Hold on to your seat because the Centers for Medicare and Medicaid Services (CMS) recently released 1,800 pages of proposed rule changes. One of those changes could breathe life back into sales and development of new drugs that use chimeric antigen receptor-modified T-cells (CAR-T) to go after cancer.

Healthcare provider helping a patient into his wheelchair.
Healthcare provider helping a patient into his wheelchair.

Image source: Getty Images.

The problem with CAR-T therapies

This approach works better than anyone could have hoped for, but the process is a little complicated. Removing a patient's blood cells, then conditioning them for a successful reinfusion can rack up huge additional expenses that nobody's quite sure how to pay for.

So far, sales of two CAR-T therapies, Yescarta from Gilead Sciences and Kymriah from Novartis, have been disappointing. Gilead spent $12 billion to acquire its CAR-T therapy franchise a couple of months before Yescarta launched in October 2017, and sales during the last three months of 2018 climbed to just $324 million annualized.

Novartis is a lot bigger than Gilead, but its CAR-T therapy isn't doing any better. During the first quarter of 2019, Kymriah sales rose to an annualized $180 million.

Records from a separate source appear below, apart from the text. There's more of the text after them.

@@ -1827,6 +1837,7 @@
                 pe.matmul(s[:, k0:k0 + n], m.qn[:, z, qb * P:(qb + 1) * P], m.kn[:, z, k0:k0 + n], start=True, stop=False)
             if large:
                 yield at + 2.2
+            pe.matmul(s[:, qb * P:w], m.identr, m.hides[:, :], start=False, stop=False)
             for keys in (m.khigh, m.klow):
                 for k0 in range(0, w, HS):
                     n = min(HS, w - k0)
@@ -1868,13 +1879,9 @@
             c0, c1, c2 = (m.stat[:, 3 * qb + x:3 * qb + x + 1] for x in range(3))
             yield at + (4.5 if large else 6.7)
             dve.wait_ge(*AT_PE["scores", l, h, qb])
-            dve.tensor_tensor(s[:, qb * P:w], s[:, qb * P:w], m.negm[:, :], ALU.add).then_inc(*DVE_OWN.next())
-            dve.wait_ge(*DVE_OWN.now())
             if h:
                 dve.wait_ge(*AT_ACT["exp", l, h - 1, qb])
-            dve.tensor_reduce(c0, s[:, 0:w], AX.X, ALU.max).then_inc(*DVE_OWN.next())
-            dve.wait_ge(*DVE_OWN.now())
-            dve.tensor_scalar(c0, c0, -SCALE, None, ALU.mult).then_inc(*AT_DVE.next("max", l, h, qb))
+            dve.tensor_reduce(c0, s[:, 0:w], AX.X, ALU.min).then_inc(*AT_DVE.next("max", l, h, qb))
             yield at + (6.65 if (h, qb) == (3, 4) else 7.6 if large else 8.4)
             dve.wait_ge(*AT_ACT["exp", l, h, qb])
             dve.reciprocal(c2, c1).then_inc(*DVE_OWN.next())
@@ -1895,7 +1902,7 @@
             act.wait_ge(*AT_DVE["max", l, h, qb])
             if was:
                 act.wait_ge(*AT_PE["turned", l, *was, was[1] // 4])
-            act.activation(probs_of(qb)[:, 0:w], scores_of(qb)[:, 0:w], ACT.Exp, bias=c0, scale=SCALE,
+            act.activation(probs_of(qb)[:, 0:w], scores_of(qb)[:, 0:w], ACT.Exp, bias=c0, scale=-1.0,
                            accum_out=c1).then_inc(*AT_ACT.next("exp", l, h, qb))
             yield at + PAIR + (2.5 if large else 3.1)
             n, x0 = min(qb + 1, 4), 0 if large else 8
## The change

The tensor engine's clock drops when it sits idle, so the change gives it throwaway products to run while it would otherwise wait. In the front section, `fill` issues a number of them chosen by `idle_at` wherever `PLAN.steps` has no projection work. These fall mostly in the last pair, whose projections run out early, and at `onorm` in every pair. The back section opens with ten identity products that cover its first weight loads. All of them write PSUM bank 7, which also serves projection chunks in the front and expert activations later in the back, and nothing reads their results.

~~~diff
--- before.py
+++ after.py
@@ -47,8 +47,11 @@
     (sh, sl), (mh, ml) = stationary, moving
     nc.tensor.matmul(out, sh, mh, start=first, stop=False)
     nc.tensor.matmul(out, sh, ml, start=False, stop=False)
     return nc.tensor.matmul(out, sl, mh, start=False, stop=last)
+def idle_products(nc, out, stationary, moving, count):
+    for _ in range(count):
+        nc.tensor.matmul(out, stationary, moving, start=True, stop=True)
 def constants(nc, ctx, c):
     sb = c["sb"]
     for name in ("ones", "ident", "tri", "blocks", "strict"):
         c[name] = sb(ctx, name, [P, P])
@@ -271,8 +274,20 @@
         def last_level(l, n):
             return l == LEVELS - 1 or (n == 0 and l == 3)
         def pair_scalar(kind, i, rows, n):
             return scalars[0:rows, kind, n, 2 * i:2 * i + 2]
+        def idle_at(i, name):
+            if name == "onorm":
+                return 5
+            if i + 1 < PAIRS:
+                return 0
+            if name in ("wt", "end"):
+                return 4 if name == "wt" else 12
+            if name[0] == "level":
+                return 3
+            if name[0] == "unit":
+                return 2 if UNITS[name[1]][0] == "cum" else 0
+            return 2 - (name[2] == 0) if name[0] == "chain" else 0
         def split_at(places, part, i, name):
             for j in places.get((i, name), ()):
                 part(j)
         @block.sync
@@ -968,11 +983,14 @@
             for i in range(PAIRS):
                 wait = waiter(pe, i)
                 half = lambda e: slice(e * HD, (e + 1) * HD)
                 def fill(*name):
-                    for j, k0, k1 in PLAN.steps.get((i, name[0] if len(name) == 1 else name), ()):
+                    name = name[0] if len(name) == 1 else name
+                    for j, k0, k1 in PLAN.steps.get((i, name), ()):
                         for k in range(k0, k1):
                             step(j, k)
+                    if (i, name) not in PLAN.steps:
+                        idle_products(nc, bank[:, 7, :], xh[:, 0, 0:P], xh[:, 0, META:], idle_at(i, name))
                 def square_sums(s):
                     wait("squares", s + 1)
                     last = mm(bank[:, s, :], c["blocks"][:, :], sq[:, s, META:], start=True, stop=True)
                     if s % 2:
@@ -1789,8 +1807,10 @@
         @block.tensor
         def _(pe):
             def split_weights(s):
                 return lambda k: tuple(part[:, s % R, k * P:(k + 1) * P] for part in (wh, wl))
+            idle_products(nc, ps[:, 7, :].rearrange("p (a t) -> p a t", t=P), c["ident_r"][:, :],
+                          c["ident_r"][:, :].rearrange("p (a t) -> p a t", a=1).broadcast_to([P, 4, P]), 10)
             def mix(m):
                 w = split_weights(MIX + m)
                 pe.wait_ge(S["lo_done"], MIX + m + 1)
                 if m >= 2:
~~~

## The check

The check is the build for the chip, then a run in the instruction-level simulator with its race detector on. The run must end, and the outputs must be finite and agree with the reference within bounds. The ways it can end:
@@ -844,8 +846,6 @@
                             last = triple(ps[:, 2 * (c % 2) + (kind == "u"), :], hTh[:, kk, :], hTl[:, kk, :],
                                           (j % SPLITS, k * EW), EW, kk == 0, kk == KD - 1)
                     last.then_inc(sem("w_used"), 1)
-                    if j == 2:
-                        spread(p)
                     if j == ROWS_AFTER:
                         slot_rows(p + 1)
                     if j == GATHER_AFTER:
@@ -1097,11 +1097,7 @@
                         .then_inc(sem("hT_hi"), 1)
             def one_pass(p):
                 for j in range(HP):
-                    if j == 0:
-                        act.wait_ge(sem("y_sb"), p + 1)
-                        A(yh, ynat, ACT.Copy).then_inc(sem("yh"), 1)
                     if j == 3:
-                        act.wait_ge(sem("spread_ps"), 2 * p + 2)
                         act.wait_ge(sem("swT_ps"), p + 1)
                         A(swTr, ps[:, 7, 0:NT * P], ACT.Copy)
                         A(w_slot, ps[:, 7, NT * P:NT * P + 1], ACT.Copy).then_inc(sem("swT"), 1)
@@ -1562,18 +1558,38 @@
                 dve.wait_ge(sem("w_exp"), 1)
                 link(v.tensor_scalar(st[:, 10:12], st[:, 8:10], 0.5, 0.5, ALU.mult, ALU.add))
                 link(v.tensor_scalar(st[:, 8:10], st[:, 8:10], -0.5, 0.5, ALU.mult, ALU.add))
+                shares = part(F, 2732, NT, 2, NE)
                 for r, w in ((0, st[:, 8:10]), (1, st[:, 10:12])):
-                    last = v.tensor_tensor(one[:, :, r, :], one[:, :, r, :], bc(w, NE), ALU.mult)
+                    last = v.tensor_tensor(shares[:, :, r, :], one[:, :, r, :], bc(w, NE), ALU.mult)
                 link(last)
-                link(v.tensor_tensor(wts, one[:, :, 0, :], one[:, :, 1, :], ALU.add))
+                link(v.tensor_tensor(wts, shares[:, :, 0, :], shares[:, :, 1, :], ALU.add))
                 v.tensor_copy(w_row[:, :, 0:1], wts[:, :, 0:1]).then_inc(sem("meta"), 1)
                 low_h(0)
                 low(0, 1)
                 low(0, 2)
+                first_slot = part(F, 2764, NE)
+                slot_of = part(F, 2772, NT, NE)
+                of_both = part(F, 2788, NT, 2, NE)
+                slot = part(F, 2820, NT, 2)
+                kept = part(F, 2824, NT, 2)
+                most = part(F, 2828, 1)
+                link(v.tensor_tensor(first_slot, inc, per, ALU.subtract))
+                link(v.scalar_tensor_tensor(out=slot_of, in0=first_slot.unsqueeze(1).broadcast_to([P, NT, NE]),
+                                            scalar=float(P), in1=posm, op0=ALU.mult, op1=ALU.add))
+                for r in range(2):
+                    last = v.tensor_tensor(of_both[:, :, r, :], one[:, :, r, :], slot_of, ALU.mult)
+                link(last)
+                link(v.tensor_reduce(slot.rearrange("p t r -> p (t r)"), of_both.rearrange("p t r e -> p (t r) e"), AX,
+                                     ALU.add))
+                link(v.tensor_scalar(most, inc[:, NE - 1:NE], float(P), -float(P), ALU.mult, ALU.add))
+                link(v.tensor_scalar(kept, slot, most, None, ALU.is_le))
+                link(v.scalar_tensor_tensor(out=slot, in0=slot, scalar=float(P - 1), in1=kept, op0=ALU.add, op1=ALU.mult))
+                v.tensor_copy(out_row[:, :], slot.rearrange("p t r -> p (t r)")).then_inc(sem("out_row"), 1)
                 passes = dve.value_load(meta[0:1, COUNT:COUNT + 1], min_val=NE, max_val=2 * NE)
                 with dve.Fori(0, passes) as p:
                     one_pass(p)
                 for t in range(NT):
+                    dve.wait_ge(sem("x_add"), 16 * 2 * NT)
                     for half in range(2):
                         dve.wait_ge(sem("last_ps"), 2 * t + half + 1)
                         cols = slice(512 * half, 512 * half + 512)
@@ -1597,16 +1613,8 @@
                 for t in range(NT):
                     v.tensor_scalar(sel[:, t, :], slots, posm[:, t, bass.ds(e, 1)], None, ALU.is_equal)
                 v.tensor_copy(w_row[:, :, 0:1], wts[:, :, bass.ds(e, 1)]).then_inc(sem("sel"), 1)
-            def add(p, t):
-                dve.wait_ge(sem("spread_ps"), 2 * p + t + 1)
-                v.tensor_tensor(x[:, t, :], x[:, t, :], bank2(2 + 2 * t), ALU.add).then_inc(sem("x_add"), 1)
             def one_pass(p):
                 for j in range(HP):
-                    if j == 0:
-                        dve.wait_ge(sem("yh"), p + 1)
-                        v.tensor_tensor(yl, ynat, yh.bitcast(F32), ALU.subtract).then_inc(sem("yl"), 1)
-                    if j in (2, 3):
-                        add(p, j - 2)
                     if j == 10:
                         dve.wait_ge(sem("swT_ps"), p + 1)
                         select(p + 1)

Yescarta and Kymriah are both used to treat people with non-Hodgkin lymphomas that keep relapsing after standard treatments can't get the job done. These patients are so difficult to treat that a complete response rate in the single digits used to be front-page news. During a trial leading to Yescarta's approval, a breathtaking 52 out of 101 patients achieved complete remission.

Miniature shopping cart full of pills on a lot of money.
Miniature shopping cart full of pills on a lot of money.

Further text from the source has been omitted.